Akwesasne is the hub of the trade and the reason for the success of entrepreneurs like Curly and Moe. If the RCMP’s estimates are accurate, fully 70 per cent of all the tobacco that eventually finds its way back into Canada flows through the Mohawk reserve that straddles the American, Quebec and Ontario borders near Cornwall. The contraband reaches Akwesasne quite legitimately. It is manufactured in
Canada, mostly in Montreal, and shipped via Buffalo and several small upper New York state communities to American distributors, who in turn sell it to Mohawk wholesalers on the American side of the Akwesasne reserve.
Ten thousand Mohawks live on the reserve, scattered across a tiny archipelago in the middle of the St. Lawrence, shared by Ontario and Quebec and with a swath of territory on the river’s southern shore lying in the state of New York. Moe is one of those Mohawks. The 47year-old father of three grown sons operates a legitimate business on Ontario’s Cornwall Island, opposite the town of the same name. For the past three years, however, he has been supplementing his income by dabbling in the illicit cigarette trade.

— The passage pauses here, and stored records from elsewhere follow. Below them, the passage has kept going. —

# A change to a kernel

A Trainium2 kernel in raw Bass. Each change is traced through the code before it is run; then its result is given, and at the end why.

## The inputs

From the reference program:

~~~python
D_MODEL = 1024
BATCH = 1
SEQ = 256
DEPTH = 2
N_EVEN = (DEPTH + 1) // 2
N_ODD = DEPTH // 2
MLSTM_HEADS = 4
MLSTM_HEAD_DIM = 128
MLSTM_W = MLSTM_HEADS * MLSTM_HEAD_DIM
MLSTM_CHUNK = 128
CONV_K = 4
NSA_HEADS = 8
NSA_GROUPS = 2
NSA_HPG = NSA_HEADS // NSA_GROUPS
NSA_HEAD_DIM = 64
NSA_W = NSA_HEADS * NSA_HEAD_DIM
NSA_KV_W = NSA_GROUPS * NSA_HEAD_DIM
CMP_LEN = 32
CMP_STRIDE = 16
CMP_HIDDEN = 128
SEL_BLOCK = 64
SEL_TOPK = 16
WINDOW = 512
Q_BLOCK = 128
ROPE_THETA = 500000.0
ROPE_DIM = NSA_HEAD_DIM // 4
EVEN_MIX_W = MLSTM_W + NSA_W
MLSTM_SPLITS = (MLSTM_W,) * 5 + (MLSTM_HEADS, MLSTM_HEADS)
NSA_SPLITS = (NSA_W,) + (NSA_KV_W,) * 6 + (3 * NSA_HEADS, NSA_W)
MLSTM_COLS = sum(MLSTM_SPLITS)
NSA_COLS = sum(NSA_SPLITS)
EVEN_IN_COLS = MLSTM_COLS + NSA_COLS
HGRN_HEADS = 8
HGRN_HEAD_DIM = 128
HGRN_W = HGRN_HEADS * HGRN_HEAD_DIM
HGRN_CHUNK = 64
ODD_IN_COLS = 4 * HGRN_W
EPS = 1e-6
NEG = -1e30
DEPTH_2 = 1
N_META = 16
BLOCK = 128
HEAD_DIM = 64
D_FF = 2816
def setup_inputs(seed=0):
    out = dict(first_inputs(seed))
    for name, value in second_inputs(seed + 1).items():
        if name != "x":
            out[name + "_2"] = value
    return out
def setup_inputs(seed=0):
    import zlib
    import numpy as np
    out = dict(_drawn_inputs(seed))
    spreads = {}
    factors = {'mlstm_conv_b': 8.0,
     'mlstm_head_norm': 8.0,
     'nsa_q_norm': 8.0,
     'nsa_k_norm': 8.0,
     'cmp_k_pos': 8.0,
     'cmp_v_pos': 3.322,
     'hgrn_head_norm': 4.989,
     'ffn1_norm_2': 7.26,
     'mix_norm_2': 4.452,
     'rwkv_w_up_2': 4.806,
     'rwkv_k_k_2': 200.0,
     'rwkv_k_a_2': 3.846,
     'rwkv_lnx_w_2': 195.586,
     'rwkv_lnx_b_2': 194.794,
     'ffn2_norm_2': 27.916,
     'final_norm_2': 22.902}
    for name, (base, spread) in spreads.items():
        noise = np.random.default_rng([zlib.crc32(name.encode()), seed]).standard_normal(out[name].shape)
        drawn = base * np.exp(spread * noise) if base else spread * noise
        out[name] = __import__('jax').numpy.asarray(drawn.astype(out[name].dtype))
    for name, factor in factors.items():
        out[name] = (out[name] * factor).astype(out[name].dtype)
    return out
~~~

“I buy and I sell, just like in any other business,” Moe explains. “I get orders from customers, people I trust. Then, I go shopping for them at the warehouses in New York. Then, I ship the product back across the river, by boat in summer, by snowmobile or truck when the St. Lawrence freezes over.” Moe’s tone is matter-of-fact, businesslike. But what it conceals is the fact that he enjoys an advantage, shared only by other Akwesasne Mohawks. For the New York-based, mainly native wholesalers, whose huge warehouses dot the shoreline a few hundred
yards from where Moe sits listening to the Mounties’ radio traffic, will rarely sell their product to anybody but a native inhabitant of the reserve. And even when they do, they charge a fat fee. “It’s usually around $150 a case,” Moe admits, when prodded. “I’m paying right now $750 a case, that’s 50 cartons. It would cost a white guy $900; maybe a little more for a total stranger.”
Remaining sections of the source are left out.